Para garantir o investimento, defende o especialista, “primeiro é preciso tirar do ar certas incertezas”. “E aí, o lado fiscal preocupa”, diz. “As reformas, como a da Previdência, são imperiosas. Podem não ser suficientes, mas algo tem que se feito já, é urgente”, destaca Castelo Branco.

O economista chama a atenção para a medida do Supremo Tribunal Federal (STF), que determinou o pagamento de reajuste dos servidores públicos no ano que vem, com gastos de mais de R$ 4,4 bilhões. “O setor privado não teve aumento salarial nesses anos de crise e os trabalhadores perderam emprego. O servidor manteve o emprego e ainda teve elevação de salário. Ele pode e deve contribuir mais”, alerta.

O gerente da CNI destaca a necessidade de manutenção do bom desempenho macroeconômico atual, “e, com ele, a garantia de um ambiente de negócios, com segurança jurídica”. O excesso de burocracia, que encarece o custo Brasil, tem que ter sua flexibilização na agenda microeconômica. “Atrasar o licenciamento de um empreendimento significa custo, prejudica a rentabilidade”, frisa.

“Se o investimento privado deve ser a alavanca, a mola do crescimento, pela ausência absoluta de recursos do setor público, é preciso criar condições para que ele tenha atratividade e lucratividade”, afirma. O especialista ressalta que o ambiente de queda do juro pode canalizar a poupança interna para o setor produtivo.

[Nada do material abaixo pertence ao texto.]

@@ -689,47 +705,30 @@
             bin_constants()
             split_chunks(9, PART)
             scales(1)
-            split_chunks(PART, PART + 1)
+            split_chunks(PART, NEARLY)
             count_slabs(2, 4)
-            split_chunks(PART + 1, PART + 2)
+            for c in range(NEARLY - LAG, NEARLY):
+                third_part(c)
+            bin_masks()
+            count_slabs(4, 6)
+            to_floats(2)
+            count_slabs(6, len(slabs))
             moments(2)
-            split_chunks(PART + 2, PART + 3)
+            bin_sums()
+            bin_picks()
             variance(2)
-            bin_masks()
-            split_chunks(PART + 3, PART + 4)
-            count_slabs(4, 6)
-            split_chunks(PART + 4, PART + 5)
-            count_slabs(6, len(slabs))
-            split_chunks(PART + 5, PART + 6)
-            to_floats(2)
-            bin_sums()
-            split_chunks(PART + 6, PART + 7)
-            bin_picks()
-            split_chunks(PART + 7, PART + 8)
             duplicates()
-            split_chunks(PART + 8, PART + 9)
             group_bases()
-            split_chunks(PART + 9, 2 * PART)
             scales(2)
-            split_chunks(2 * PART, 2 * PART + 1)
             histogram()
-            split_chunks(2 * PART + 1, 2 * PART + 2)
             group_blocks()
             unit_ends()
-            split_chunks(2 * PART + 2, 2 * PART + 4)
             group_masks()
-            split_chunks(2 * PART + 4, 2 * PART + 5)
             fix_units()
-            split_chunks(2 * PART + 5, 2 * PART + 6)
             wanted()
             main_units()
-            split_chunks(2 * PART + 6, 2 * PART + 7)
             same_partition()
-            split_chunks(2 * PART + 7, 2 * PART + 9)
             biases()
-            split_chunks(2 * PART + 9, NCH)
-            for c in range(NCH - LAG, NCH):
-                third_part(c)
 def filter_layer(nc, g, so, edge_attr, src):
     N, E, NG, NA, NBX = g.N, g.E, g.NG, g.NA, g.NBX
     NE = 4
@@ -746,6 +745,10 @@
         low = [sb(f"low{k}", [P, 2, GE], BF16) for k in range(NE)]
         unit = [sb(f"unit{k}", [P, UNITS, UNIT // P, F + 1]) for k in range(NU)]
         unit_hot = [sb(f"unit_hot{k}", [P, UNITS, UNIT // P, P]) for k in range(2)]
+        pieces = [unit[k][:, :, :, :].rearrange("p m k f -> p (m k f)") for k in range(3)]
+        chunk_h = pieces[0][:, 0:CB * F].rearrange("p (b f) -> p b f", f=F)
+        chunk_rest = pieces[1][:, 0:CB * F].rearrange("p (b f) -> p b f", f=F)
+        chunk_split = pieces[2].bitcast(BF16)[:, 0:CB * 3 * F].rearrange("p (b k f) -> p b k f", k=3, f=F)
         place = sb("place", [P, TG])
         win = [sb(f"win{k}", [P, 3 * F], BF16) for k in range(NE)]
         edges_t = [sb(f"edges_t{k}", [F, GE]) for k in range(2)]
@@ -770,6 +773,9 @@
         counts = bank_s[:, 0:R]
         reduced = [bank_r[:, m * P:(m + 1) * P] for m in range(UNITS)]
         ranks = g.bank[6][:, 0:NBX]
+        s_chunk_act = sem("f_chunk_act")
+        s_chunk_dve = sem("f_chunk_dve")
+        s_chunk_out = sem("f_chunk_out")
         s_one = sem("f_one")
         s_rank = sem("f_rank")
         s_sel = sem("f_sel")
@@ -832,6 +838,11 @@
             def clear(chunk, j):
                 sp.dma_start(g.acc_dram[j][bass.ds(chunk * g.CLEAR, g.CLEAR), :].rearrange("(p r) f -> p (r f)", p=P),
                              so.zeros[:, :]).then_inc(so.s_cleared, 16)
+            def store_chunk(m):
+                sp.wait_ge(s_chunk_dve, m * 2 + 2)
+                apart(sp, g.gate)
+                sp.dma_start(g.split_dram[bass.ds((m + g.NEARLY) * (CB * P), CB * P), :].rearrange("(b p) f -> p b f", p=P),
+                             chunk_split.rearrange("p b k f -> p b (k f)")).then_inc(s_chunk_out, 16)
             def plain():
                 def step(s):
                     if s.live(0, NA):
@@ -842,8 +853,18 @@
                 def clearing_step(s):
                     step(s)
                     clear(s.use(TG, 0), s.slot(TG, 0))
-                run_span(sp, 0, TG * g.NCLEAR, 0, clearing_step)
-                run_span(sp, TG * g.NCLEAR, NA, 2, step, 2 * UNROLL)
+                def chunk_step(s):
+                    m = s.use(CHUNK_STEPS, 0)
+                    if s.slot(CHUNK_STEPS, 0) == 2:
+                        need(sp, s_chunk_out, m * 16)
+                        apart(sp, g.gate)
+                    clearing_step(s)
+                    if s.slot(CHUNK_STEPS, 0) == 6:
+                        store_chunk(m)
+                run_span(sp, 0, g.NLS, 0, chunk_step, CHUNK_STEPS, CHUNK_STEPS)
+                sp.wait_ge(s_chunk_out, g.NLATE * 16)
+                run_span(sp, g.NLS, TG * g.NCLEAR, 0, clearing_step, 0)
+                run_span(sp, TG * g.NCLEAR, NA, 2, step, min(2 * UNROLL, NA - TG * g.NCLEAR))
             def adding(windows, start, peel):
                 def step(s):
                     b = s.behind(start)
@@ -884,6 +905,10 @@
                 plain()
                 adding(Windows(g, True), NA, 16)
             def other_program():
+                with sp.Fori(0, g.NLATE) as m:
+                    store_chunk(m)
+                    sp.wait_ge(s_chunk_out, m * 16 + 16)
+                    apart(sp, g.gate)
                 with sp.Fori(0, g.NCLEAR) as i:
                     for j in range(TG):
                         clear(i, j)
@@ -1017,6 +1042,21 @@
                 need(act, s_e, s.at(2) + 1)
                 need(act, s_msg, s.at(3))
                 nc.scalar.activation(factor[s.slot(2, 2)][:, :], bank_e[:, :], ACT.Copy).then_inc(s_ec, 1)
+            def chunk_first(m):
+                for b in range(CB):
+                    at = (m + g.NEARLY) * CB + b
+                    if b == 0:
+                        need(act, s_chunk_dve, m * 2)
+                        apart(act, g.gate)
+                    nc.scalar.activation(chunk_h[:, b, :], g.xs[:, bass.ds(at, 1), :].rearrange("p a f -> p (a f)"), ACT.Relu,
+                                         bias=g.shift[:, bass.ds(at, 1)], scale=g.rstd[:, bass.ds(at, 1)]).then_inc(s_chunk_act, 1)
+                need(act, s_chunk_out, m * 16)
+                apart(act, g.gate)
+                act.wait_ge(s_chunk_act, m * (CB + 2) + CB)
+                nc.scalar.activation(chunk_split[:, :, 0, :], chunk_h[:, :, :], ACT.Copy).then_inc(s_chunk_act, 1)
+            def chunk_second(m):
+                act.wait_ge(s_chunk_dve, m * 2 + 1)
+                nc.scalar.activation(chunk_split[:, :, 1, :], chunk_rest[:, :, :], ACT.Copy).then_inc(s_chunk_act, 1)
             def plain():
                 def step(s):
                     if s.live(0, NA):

“O Brasil cresceu, na década passada, mais do que a média dos países desenvolvidos, porque a produtividade aumentou. As empresas buscaram mais eficiência”, lembra Castelo Branco, ressaltando que faltou continuidade. Somente com a crise recente, as empresas retomaram os ajustes. Na opinião dele, o aumento da produtividade é a única forma sustentável de garantir o crescimento da renda per capita para as gerações futuras. É o verdadeiro passe para o desenvolvimento. As nações asiáticas mostraram isso. Para ele, o investimento ajuda no ganho de produtividade, porque traz inovação tecnológica.

Outro ponto destacado pelo gerente da CNI é que a indústria precisa voltar a ser, também, um fator determinante para o crescimento da economia brasileira. “A recessão no setor industrial fez a taxa de crescimento da economia despencar”, assinala. “Os períodos em que o Brasil cresceu mais foram justamente aqueles em que a indústria liderou a expansão da atividade econômica. Temos que ter um parque industrial forte, inovador, e com capacidade de colocar seus produtos no exterior”, defende.


  • Competitividade

    A indústria perdeu competitividade nos últimos anos porque seus custos subiram mais do que a produtividade, de acordo com o gerente executivo de Política Econômica da CNI, Flávio Castelo Branco. “A indústria é fundamental para ajudar o país a ter, de volta, um bom ritmo de crescimento. Mas, para isso, é necessária a recuperação da produtividade, sobretudo do capital humano”, avalia.